Somebody to Love

Somebody to Love.mov from St Stephen’s & St Wulstan’s on Vimeo.

18 June 2021

Perhaps a song by the rock group Queen is not the most likely source of spiritual inspiration.  Especially as lead singer Freddie Mercury openly expresses the struggles and longings of his bisexuality, perhaps against the background of his Zoroastrian upbringing.  Nevertheless, with those caveats, I can’t help feeling that he is on to something.

The song begins with a haunting plea: “Can anybody find me somebody to love?”  It ends with the repetition, over and over like a drumbeat: “Find me somebody to love.”  I checked the lyrics, and I kept expecting it to say, somewhere, “Find me somebody to love me.”  After all, isn’t that our instinctive desire, that we want to be loved, that we need someone to love us?  But no, it’s consistently “somebody to love.”

It reminds me of something I read in a book about dealing with depression, in which the author asks the person suffering from depression, “Is there any reason to think that the commandment to love your neighbour no longer applies to you?”  It sounds brutal.  He was getting at our tendency to excuse ourselves from the command to love others.  Surely, if anyone gets a free pass, it must be the person struggling with depression?  But no.

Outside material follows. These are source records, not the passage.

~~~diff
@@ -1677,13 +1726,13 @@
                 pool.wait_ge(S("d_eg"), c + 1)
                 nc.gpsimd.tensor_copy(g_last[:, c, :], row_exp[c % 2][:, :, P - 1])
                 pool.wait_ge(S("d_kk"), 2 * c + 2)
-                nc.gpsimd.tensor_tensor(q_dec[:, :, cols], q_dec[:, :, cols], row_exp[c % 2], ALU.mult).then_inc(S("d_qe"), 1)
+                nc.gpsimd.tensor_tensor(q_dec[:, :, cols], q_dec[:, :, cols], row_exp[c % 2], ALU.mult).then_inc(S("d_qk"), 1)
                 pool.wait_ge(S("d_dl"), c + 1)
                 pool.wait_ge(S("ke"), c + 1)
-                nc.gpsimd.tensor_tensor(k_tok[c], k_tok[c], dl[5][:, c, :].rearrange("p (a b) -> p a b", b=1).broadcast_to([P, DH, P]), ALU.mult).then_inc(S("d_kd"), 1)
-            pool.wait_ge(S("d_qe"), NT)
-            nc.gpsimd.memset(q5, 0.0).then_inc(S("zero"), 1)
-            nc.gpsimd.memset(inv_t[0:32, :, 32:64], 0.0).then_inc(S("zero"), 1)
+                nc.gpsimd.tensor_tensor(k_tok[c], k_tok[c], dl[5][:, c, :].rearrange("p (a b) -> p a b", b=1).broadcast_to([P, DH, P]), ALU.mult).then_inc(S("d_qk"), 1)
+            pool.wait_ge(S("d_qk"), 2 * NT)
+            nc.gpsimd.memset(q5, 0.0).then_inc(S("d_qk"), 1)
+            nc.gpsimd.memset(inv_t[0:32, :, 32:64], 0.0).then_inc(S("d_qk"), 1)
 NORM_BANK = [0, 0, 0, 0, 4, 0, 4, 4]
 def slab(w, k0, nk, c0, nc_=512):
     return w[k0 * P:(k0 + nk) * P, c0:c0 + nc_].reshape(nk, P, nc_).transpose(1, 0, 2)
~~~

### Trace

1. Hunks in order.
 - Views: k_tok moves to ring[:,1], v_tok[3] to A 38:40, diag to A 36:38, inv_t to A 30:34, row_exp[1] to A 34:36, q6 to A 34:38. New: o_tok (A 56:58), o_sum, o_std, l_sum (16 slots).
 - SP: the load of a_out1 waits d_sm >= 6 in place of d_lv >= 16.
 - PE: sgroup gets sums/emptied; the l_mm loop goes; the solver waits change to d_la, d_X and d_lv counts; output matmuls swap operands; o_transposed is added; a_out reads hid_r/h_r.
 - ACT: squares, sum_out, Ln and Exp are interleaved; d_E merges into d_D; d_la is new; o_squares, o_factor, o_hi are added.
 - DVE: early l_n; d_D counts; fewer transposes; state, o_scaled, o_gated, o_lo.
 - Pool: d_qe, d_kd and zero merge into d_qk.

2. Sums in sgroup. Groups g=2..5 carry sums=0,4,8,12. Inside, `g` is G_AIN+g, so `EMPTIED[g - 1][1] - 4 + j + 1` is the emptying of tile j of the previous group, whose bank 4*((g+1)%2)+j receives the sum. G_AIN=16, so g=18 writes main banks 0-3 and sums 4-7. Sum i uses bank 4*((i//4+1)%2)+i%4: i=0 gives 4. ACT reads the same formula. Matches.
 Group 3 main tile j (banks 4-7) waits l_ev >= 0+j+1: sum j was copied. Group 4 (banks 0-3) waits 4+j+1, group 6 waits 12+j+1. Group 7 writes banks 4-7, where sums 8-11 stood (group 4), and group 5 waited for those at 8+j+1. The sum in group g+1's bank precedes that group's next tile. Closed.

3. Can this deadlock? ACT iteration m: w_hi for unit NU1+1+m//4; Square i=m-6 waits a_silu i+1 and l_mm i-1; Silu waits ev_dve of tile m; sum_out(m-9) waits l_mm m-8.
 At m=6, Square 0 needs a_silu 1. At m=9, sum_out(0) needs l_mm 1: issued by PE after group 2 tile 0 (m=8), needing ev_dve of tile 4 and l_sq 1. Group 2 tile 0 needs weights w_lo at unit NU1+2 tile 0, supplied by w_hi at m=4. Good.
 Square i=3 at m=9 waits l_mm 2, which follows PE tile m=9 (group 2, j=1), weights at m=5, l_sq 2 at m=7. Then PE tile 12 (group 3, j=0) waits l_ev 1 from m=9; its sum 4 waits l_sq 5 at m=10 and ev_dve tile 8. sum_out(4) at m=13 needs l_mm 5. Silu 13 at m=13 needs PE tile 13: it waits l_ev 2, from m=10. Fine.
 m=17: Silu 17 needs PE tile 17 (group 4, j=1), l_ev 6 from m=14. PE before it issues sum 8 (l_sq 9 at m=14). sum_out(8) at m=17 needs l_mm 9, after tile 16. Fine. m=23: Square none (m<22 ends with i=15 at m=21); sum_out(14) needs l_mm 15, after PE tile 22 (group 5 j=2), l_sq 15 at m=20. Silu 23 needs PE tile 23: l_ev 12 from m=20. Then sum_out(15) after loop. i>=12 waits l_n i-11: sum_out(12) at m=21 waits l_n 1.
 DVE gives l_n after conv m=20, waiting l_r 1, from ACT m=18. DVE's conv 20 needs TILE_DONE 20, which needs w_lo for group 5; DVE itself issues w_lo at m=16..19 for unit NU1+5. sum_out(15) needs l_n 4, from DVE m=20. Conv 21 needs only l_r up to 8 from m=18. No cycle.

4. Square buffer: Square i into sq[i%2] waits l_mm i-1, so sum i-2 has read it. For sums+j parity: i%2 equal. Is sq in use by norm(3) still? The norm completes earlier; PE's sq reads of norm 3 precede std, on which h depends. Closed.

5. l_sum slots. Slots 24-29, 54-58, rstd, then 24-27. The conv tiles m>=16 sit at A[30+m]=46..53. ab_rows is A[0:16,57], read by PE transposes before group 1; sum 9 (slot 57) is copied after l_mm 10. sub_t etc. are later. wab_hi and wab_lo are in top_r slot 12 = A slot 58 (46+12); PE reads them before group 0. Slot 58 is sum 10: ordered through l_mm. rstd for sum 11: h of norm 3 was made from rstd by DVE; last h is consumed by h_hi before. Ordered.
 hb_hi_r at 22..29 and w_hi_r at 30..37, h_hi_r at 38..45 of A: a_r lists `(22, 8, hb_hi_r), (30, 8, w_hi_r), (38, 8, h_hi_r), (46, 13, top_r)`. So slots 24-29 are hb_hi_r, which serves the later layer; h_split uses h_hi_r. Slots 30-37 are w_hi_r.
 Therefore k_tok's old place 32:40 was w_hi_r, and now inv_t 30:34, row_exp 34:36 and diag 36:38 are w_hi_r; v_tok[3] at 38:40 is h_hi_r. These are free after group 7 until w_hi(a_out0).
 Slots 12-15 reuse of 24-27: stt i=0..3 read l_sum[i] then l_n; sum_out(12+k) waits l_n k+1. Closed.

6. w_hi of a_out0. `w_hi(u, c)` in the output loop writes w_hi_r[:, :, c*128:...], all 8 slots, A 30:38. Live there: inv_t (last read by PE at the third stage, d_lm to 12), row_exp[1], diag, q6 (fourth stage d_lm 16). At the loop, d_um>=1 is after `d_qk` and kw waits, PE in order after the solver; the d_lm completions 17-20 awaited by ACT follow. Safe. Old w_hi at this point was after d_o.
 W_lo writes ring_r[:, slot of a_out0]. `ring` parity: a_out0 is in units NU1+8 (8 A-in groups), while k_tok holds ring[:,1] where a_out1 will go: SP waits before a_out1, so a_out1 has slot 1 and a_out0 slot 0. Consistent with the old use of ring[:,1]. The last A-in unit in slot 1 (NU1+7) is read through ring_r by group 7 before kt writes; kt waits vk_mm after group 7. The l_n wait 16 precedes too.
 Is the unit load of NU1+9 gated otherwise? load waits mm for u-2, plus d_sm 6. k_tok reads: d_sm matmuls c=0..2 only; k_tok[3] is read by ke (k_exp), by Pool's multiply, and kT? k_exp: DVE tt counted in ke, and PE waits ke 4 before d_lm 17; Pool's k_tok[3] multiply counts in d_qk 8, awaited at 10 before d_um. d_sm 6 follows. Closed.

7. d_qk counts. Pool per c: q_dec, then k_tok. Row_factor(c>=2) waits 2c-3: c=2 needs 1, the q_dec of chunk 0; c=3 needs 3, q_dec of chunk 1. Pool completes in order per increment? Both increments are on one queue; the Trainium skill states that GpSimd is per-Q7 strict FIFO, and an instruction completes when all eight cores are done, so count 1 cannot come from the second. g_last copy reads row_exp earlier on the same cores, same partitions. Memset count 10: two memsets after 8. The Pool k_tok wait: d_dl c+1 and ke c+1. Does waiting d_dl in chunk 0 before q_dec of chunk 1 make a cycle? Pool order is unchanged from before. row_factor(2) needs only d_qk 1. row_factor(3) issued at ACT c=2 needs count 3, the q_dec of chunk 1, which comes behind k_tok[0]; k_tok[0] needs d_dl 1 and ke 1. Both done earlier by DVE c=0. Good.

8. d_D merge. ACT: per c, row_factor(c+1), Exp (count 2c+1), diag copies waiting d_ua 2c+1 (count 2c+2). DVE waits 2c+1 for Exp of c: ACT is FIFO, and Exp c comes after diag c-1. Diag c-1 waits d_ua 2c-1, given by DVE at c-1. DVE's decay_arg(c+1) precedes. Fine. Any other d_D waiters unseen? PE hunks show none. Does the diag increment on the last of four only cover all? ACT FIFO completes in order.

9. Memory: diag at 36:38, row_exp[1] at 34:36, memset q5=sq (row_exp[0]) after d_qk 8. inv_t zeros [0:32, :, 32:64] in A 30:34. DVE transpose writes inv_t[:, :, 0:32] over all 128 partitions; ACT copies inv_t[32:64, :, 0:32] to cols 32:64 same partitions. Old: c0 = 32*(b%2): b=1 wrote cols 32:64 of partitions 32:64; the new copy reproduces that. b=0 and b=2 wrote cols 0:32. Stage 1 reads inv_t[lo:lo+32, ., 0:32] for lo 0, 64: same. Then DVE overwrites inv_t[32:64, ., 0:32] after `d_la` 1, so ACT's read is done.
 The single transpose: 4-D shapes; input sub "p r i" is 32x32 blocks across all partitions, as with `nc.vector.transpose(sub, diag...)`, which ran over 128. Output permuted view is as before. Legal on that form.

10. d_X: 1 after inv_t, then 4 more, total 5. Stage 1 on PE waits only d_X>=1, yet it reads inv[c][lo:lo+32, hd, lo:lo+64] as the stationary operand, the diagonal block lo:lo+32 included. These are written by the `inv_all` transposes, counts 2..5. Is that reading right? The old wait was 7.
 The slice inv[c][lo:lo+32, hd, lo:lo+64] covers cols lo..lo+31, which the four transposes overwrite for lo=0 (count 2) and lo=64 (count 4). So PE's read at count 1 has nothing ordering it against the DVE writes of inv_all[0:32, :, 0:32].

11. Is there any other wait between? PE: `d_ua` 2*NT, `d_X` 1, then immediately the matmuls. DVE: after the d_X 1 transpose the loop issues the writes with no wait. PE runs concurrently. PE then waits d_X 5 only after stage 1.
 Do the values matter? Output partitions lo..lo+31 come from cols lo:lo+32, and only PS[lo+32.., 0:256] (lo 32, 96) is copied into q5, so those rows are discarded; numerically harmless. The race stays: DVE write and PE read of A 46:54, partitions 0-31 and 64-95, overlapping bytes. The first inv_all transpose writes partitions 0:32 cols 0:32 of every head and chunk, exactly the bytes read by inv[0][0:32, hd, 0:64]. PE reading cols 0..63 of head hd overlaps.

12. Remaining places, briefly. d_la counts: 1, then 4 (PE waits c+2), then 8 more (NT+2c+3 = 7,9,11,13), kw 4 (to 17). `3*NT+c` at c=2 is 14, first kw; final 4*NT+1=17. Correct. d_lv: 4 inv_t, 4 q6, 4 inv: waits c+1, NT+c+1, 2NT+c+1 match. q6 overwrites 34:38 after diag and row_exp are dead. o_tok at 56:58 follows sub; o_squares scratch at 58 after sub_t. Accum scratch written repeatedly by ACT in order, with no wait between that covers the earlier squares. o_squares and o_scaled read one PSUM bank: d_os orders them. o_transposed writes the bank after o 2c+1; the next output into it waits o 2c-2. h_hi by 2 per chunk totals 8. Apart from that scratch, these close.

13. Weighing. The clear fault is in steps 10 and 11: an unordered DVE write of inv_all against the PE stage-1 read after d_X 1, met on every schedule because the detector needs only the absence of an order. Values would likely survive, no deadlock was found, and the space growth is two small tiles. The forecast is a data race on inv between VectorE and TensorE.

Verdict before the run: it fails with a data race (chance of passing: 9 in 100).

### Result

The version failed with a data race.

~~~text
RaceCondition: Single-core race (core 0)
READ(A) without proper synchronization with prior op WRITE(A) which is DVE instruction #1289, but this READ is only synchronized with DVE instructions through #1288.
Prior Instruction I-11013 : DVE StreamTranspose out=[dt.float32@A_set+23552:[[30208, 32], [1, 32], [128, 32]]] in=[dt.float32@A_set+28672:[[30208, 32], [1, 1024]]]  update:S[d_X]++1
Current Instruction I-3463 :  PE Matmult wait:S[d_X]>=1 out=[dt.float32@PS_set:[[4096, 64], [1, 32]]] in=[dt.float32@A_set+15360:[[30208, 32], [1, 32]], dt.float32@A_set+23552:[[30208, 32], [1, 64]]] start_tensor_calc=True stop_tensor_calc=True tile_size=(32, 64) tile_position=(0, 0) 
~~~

What if we have been made by a God who is love, not only to be loved by him (and to know we are) and to be loved by others, but to love others ourselves?  On a purely practical basis, someone has to give love if anyone is to receive it!  But what if it is part of what it means to be truly human, truly reflecting God’s image?  Surely that is what it means to be like God?  To love and be loved.

I can testify that many is the time when, feeling sorry for myself, I have been most helped by doing something for somebody else.  Perhaps love is the best therapy after all!  I’m sure it’s one of the reasons God puts us in families: to learn love.  They show us love, and they teach us to love others – or they should.  And the church family does the same.  It’s one of the reasons why it’s not good for us to be alone, watching online.  Meeting together gives us dozens of tiny opportunities to love others.

Jesus told his disciples, “As the Father has loved me, so have I loved you.  Now remain in my love.”  And then, “Love each other as I have loved you.”  He wants us to know that we are loved by the Father and the Son – truly, madly, deeply – and that we are now to show the same love to one another.  We have much to learn on both counts.

Father, help me to grasp just a little more of how much you love me, and help me to want to love others, and to do it.  Amen.